Claudia Lucas: In bricks-and-mortar retail, you tend to look at the full assortment of the brand and how you deliver it in-store. When you are in multimedia retailing either in television or online, it’s much more of an edited process. You look at item by item, one at a time.

QVC doesn’t typically present single products. We tend to look at creating special configurations or pairing of products together, because we have the ability to tell the story and take [the customer] from one step to the next. That is the biggest difference.

The similarity is that you are still a retailer. You are still selling a product, but doing it through a different medium and focusing on telling the story. It brings the credibility of the brand to the customer and also provides education [about products].

BF: What beauty categories are particularly effective on TV? What products might be more problematic, such as fragrance?
CL: With skincare, we are able to really demonstrate the benefits of the products, the ingredients and what the product will deliver. With color cosmetics and hair care, particularly styling products, it’s all about how to get the same effects at home.

There is this perception that it is difficult for us to sell fragrance, and I can tell you that is not true. We have a wonderful and very robust fragrance business, particularly with Philosophy. It goes back to storytelling and the credibility behind the product and the brand. It is how we are able to articulate on air and online what the customer can’t personally experience. I use Philosophy’s Founder, Cristina Carlino, as an example of how she was able to tell a great story because it came from her heart.

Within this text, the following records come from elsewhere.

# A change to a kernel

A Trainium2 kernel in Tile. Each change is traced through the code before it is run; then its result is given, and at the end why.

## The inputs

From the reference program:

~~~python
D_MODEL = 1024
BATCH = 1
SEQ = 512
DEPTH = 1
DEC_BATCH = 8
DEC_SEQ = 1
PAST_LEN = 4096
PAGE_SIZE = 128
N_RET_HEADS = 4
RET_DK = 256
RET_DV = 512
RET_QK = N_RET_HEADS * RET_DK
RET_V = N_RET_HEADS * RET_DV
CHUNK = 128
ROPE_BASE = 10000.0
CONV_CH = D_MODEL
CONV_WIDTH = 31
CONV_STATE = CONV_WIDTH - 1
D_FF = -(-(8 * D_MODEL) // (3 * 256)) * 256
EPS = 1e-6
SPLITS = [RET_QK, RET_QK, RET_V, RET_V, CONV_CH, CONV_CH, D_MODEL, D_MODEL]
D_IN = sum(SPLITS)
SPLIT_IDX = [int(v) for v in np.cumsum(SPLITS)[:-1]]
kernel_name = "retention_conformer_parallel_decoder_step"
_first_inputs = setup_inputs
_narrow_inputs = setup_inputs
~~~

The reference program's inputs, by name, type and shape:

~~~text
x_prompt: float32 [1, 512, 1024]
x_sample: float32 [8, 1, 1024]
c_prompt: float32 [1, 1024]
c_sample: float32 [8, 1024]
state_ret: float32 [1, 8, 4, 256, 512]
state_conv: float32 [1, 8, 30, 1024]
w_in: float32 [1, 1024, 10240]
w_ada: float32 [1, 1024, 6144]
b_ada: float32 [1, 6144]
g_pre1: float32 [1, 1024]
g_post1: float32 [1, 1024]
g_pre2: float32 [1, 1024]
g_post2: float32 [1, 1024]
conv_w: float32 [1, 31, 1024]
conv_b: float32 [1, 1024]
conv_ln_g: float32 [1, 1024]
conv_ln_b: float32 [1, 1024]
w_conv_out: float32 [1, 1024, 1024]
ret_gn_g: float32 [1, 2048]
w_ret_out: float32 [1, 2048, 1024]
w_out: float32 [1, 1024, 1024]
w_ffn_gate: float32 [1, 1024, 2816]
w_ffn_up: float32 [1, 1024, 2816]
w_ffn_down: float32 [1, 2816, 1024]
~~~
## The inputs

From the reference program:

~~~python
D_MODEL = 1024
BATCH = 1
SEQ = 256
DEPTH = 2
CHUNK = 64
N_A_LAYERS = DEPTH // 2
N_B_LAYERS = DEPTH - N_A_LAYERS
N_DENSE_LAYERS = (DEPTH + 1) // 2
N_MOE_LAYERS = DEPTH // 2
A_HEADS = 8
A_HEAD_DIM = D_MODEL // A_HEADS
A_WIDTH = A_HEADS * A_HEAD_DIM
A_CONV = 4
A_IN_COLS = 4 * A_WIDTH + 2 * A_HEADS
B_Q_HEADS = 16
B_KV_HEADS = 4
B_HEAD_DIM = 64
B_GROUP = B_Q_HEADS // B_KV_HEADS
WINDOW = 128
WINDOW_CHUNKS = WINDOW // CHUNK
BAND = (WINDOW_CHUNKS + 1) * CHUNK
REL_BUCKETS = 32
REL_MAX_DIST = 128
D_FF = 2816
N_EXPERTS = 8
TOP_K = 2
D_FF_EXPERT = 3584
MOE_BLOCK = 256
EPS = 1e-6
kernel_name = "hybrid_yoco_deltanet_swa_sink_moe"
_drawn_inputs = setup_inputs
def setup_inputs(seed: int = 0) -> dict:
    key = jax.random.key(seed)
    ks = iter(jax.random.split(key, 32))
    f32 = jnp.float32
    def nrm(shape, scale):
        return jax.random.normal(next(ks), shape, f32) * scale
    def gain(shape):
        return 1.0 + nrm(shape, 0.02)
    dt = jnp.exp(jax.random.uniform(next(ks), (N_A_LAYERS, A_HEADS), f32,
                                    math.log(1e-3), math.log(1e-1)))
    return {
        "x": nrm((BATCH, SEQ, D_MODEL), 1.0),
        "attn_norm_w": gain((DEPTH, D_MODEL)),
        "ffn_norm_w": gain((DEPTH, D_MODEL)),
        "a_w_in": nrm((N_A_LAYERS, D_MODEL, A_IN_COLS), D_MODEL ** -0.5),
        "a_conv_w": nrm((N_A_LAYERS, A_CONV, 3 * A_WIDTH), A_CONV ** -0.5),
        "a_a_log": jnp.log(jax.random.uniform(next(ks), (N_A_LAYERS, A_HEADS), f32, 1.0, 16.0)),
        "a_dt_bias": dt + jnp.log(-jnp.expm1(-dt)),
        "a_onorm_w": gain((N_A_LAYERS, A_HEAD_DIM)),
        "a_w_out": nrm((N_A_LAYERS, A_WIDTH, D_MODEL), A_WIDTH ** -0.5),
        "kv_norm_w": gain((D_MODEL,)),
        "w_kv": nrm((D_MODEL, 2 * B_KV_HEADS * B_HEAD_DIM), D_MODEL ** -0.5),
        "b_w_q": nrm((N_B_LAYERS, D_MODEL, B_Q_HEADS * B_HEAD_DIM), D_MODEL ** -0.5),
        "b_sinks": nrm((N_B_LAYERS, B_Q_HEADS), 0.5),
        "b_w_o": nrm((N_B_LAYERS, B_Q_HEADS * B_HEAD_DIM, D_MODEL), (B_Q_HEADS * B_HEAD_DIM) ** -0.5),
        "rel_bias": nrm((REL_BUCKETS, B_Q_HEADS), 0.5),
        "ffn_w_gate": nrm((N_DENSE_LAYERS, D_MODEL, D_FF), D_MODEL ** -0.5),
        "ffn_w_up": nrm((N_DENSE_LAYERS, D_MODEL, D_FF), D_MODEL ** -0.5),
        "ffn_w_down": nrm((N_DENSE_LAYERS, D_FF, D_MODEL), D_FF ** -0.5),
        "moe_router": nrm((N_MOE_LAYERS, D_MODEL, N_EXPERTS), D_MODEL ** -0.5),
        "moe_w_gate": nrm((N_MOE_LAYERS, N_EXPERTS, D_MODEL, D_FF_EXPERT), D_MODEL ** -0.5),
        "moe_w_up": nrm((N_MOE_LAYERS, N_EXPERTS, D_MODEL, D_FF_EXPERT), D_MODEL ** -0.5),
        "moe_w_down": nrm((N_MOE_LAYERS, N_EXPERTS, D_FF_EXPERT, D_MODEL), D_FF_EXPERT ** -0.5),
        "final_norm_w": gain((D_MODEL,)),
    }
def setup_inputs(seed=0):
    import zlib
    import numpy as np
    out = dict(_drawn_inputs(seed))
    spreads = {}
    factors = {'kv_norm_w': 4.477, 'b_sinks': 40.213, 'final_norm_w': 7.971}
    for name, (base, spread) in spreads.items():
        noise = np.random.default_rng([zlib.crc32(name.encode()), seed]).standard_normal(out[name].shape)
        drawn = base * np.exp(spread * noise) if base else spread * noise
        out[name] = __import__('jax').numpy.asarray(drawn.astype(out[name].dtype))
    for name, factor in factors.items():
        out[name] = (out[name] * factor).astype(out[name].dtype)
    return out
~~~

We have been able to have success across all beauty categories. There is nothing that we can’t do.

Clarisonic

The Clarisonic Plus

BF: What do you see as the benefits of engaging the customer on TV?
CL: Clearly the benefit is our ability to educate the customer on the products, to tell her about what they are going to do and deliver to her. We tell her how to use it and the results she can expect.

For example, with color, we can tell her what the product is; demonstrate how to use it and how the colors will look on a certain skin tone. This sets up a high level of confidence when the customer gets the item at home.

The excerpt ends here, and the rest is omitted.